In previous years, Guillermo del Toro's 'Nightmare Alley' could have been a contender.

It may be a Best Picture Oscar nominee this year but its hopes of taking the top prize are faint, at best.

Why is that so?

'Nightmare Alley' is arguably the most stylish of the ten nominees.

It boasts an accomplished cast who turn in terrific performances.


But in a year when 'The Power of the Dog' and 'CODA' - and to some extent 'Belfast'  - have grabbed all the attention, it hasn't really figured as an awards season frontrunner.

Maybe Hollywood feels with 'The Shape of Water's Best Picture Oscar win in 2018, del Toro has had his time in the sun.

Adapted for the big screen by the Mexican director and Kim Morgan from William Lindsey Gresham's 1946 novel of the same name, 'Nightmare Alley' is a neo-noir tale of confidence tricksters in a travelling carnival.

Set in 1939, a perfectly cast Bradley Cooper plays Stan Carlisle, a drifter who observes a gruesome show at carnival in which a wild man eats a live chicken.


Rooney Mara's performer Molly Cahill also catches his eye and after wandering offstage, he manages to secure work from Willem Dafoe's owner Clem Hoatley at the carnival.

He starts assisting Toni Collette's Madame Zeena who purports to be a clairvoyant and her alcoholic husband, David Strathairn's Pete.

It's a confidence trick, of course and Zeena is also only too eager to take on Stan as she is immediately attracted to him.

As Pete struggles to keep sober, Stan absorbs all the tricks of their trade, including the coded language they have devised to help work out their audience.


Stan also learns the wild men that Clem touts are actually alcoholics hooked on an opium based drink he has concocted.

One night, Pete asks Stan to get him booze and he subsequently dies.

With a sheriff threatening to shut the operation down, Stan uses the fake mind reading skills he has learned from Pete and Zeena to change the lawman's mind and saves the carnival from closure.

Two years later, he has built a career as a psychic who performs for the wealthy in Buffalo, with Molly serving as his assistant.


However during one performance, Cate Blanchett's psychologist Dr Lilith Ritter interrupts proceedings and sets about exposing his act as a confidence trick.

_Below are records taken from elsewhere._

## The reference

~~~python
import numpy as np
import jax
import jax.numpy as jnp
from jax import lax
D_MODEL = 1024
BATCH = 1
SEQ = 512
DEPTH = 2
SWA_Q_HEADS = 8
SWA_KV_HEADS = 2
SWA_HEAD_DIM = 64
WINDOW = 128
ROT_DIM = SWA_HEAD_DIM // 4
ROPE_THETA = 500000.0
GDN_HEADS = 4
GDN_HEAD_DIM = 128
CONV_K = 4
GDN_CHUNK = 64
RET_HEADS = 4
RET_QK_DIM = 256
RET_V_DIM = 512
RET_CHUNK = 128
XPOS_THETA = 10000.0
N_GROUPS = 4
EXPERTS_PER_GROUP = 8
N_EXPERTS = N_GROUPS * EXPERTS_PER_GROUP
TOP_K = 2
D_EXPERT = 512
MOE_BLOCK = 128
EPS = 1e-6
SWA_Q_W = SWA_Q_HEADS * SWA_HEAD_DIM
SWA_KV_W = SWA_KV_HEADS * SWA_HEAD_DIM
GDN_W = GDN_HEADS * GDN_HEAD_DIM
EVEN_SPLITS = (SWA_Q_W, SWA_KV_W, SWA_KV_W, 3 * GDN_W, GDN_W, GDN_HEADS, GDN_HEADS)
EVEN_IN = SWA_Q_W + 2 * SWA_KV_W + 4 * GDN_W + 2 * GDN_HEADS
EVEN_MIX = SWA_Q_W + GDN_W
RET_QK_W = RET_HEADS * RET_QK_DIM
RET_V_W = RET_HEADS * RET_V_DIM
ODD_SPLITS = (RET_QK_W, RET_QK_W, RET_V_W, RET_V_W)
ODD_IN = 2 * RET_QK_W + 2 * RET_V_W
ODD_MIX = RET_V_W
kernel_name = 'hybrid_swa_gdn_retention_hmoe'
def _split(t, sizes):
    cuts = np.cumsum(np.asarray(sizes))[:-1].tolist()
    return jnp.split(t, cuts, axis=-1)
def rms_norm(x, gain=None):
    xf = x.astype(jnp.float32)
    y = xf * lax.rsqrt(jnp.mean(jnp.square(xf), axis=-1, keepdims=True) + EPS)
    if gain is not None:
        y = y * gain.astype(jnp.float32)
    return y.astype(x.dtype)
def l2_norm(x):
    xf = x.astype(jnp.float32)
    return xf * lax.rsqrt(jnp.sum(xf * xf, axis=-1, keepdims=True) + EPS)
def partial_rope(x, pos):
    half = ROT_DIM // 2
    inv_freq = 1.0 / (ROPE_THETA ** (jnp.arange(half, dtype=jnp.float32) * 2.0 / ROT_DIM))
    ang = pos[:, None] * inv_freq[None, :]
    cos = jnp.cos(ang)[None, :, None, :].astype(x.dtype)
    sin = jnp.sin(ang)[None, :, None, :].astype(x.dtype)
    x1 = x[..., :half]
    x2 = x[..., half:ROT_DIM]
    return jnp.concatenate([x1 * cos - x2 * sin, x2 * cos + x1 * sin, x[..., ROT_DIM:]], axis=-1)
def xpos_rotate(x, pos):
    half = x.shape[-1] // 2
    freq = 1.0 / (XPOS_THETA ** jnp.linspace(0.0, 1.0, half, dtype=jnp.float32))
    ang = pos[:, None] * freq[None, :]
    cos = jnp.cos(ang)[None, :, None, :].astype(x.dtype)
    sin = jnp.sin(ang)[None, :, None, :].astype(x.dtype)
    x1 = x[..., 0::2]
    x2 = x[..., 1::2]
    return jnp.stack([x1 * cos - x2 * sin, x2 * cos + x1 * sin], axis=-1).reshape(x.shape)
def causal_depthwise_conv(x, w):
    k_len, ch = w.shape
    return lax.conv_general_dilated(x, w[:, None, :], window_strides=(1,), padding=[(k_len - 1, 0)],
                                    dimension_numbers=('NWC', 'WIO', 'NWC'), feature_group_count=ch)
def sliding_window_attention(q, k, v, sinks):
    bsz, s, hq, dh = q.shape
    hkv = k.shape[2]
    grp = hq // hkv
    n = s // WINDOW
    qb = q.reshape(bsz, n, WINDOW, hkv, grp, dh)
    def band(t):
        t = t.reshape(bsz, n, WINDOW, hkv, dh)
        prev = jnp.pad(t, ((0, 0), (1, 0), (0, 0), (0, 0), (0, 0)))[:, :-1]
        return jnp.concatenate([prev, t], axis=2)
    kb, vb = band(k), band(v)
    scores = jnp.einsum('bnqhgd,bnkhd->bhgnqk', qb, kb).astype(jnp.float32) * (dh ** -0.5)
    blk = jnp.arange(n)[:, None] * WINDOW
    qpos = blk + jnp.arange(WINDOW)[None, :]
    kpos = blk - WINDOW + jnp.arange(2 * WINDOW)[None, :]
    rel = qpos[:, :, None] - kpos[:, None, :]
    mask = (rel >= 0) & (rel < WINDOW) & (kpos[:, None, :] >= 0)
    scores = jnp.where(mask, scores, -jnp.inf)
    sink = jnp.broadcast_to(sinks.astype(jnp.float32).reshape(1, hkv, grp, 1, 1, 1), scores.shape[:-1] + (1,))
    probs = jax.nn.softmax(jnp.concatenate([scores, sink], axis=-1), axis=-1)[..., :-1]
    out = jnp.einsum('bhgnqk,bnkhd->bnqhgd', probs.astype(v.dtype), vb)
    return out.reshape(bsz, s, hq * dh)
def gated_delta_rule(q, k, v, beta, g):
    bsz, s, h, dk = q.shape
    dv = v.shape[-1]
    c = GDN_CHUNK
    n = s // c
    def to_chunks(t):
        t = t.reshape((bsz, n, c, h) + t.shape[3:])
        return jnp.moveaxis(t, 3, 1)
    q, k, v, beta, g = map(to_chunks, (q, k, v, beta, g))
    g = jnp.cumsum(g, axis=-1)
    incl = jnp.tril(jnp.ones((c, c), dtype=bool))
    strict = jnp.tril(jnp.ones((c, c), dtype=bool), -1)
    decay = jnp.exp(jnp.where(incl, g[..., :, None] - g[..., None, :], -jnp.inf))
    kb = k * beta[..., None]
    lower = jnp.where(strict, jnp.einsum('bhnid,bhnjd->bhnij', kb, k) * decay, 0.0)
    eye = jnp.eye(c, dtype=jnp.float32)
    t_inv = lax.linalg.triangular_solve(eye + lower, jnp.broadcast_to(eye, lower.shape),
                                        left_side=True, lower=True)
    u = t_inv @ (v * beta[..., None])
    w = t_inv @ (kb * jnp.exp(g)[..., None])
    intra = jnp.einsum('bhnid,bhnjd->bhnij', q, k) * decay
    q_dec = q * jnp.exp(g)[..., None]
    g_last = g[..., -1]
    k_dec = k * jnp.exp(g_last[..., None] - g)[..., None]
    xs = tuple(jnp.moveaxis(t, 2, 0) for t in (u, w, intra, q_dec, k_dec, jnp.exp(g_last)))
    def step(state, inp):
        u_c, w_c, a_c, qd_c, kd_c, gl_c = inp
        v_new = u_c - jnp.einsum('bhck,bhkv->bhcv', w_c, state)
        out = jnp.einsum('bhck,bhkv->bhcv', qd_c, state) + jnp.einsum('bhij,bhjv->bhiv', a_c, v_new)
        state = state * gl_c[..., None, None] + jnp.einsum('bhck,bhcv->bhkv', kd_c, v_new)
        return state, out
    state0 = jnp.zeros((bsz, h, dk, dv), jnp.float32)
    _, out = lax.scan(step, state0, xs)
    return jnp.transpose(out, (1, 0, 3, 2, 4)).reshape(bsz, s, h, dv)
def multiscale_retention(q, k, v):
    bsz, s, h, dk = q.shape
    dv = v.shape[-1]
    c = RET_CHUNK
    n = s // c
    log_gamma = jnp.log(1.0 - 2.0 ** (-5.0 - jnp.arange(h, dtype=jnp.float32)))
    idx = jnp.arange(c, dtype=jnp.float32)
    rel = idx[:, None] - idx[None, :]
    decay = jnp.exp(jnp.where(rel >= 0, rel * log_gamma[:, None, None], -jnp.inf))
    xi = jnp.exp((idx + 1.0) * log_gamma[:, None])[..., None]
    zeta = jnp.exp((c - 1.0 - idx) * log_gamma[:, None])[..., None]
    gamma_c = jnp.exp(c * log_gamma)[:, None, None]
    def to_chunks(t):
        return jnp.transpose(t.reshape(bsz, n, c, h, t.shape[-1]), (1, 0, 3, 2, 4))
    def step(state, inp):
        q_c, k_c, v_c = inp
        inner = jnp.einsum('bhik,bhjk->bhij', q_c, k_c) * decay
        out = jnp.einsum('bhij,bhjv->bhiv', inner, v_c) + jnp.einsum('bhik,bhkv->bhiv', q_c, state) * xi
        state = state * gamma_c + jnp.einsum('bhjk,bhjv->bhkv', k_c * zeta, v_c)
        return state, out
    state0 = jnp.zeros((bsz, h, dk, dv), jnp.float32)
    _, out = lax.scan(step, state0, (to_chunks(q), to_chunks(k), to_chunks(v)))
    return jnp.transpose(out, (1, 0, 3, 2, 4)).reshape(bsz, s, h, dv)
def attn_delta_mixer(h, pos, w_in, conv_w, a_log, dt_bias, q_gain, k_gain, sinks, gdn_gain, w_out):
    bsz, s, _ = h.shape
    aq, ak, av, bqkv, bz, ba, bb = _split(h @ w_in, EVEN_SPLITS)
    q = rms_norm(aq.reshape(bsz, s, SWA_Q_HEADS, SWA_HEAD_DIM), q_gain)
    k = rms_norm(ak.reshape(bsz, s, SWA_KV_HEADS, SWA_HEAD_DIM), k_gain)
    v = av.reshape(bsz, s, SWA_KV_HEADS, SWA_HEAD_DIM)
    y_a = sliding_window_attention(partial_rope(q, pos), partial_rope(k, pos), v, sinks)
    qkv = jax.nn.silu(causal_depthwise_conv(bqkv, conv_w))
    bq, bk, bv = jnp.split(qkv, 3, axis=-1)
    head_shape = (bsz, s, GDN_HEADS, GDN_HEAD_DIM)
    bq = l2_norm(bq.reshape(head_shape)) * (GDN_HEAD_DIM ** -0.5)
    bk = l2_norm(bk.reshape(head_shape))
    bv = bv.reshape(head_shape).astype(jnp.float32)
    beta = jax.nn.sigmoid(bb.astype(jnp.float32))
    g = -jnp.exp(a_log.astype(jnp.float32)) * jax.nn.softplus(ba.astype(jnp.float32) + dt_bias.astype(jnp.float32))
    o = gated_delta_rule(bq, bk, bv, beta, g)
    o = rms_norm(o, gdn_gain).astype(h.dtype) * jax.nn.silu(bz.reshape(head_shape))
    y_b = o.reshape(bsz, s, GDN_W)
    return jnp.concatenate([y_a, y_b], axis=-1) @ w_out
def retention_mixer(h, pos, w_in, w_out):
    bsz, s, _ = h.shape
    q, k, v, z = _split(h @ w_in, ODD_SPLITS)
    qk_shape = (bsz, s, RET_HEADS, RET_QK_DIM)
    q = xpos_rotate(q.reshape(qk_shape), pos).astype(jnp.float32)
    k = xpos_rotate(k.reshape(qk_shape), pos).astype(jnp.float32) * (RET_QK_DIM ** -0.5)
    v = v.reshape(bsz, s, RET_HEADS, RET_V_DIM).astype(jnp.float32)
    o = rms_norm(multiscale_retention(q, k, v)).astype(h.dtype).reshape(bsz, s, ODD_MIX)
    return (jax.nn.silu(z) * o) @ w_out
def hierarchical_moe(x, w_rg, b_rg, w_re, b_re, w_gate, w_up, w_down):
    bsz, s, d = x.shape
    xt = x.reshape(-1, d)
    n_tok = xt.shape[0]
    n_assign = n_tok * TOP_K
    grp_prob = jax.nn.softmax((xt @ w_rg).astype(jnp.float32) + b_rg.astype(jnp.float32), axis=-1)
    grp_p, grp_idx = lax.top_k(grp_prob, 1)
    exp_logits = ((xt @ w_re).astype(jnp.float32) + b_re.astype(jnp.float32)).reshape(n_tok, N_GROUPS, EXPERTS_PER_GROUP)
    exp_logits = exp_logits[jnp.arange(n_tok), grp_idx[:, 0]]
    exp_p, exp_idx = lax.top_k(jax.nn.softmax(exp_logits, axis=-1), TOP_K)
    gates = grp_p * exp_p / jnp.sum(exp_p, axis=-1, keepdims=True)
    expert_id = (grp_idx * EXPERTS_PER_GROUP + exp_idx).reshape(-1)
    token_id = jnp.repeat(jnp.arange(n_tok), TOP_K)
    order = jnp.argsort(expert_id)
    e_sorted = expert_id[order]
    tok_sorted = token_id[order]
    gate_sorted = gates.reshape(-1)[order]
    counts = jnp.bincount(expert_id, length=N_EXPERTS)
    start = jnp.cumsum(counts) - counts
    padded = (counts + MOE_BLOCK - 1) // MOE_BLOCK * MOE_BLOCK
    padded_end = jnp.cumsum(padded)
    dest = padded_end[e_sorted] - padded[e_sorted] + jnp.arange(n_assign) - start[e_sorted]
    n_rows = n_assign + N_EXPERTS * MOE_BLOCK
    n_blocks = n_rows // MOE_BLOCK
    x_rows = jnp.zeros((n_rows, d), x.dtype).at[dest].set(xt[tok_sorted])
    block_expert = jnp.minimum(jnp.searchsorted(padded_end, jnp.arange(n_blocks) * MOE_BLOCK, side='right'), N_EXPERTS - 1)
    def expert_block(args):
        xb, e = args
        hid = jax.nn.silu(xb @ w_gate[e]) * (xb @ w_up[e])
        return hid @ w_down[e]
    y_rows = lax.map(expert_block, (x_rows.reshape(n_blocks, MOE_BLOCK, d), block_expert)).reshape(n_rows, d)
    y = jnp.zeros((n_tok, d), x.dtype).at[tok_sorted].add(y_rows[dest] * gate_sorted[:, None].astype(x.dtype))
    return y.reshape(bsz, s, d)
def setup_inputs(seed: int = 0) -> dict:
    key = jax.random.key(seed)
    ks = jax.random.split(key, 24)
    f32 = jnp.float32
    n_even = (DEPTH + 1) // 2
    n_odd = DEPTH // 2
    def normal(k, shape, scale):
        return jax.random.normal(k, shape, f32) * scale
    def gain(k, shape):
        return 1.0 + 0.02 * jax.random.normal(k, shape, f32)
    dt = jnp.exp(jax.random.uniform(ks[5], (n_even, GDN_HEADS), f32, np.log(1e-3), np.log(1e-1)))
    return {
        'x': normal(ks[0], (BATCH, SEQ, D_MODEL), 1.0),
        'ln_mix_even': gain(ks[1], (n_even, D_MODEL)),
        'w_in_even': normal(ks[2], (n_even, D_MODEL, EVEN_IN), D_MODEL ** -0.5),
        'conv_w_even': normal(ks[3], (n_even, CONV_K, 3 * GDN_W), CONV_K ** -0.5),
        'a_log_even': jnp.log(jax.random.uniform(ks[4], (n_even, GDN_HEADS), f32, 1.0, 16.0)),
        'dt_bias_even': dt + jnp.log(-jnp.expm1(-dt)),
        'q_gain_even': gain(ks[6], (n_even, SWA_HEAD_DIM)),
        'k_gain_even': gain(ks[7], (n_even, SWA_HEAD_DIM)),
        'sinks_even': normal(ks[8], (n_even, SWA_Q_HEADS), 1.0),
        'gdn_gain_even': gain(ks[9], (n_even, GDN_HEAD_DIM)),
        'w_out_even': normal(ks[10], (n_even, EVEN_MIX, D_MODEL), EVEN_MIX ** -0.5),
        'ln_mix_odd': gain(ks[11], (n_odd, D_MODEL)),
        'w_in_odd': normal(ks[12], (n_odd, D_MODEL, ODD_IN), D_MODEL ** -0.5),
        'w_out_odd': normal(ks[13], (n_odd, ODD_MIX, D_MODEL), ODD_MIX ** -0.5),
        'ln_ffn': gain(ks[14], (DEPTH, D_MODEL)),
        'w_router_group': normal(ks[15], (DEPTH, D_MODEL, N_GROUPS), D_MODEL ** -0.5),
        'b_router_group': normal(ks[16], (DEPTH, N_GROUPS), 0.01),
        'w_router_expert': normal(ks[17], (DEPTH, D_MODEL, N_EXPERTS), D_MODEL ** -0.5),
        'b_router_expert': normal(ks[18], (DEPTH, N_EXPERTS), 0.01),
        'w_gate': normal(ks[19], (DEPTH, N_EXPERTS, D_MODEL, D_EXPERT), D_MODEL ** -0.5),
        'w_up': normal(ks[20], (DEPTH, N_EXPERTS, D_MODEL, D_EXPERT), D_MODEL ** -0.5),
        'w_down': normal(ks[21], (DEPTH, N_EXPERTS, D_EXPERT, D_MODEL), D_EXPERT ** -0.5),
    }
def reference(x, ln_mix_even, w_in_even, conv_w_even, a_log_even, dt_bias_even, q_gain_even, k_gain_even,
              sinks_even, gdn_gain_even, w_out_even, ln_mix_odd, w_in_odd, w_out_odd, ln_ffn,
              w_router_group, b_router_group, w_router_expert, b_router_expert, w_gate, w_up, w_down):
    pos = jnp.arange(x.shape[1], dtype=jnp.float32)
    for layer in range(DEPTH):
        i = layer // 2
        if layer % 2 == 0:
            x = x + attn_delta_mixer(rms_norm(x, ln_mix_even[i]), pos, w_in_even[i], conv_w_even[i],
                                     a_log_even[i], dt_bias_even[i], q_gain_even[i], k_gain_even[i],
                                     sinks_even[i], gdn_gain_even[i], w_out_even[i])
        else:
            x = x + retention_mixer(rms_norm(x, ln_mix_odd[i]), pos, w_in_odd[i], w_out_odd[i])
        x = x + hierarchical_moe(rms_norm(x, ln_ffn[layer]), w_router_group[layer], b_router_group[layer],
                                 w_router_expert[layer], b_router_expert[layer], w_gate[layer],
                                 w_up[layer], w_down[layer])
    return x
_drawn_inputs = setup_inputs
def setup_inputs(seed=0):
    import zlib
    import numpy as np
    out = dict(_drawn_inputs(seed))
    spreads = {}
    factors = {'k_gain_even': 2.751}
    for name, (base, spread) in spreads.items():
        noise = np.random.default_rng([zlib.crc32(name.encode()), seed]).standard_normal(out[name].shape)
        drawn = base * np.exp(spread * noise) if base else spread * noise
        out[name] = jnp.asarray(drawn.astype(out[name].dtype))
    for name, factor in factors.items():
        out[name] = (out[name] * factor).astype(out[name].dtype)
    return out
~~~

After besting her and performing a cold reading on Peter MacNeill's Judge Charles Kimball, he is approached by the judge and his wife, Mary Steenburgen's Felicia to help make contact with their son who died during World War I in a private session.

Molly is unsure this is wise but Stan agrees.

Ritter, meanwhile, persuades Stan to undergo a psychological session in which he will reveal details about his past in return for information about the judge.


After the judge's reading goes well, he offers to split the profits with Ritter with whom he embarks on an affair but she refuses, agreeing to hide the money instead from Molly.

Stan reveals that Judge Kimball offered to give him the lowdown on a former patient of hers, Richard Jenkins' Ezra Grindle who forced an abortion on a girl called Dorrie.

Cheating on Molly and boozing, Stan starts to carry out sessions on Grindle.

But this will set in train a series of events leading to his downfall.


'Nightmare Alley' is beautifully shot and gorgeously lit by Director of Photography, Dan Lautsten.

It also boasts superb costumes by Luis Sequeira and sumptuous production design by Tamara Deverell and Shane Vieau.

Whether you will like it or not, though, will ultimately depend if you have an appetite for two and a half hours of del Toro's unique brand of freak show imagery and film noir.

Not everyone will but this reviewer found it mesmerising and actually more enjoyable than 'The Shape of Water'.


A lot of that is down to the writing and the cast.

Del Toro and Morgan understand the dynamics of film noir - its need for morally compromised characters engaged in sleazy activities. 

And Cooper and Blanchett deliver lead performances that are wonderful throwbacks to a classical Hollywood age.

However they are not the only ones on top form.


Mara, Dafoe, Collette, Strathairn, MacNeill, Steenburgen, Jenkins and Ron Perlman as a strongman named Bruno are all magnificent.

Strathairn, in particular, should feel unfortunate not to have made the Academy Awards shortlist for Best Supporting Actor and likewise Collette in the Supporting Actress category. 

Like all great film noir, del Toro's psychological thriller also has a certain contemporary relevance.

Audiences will be struck by the fact that the freakish world of the carnival and its hucksters pretending to be clairvoyants resemble Donald Trump and other populist politicians in the US and around the world who tell voters what they want to hear while milking them for personal financial and political gain.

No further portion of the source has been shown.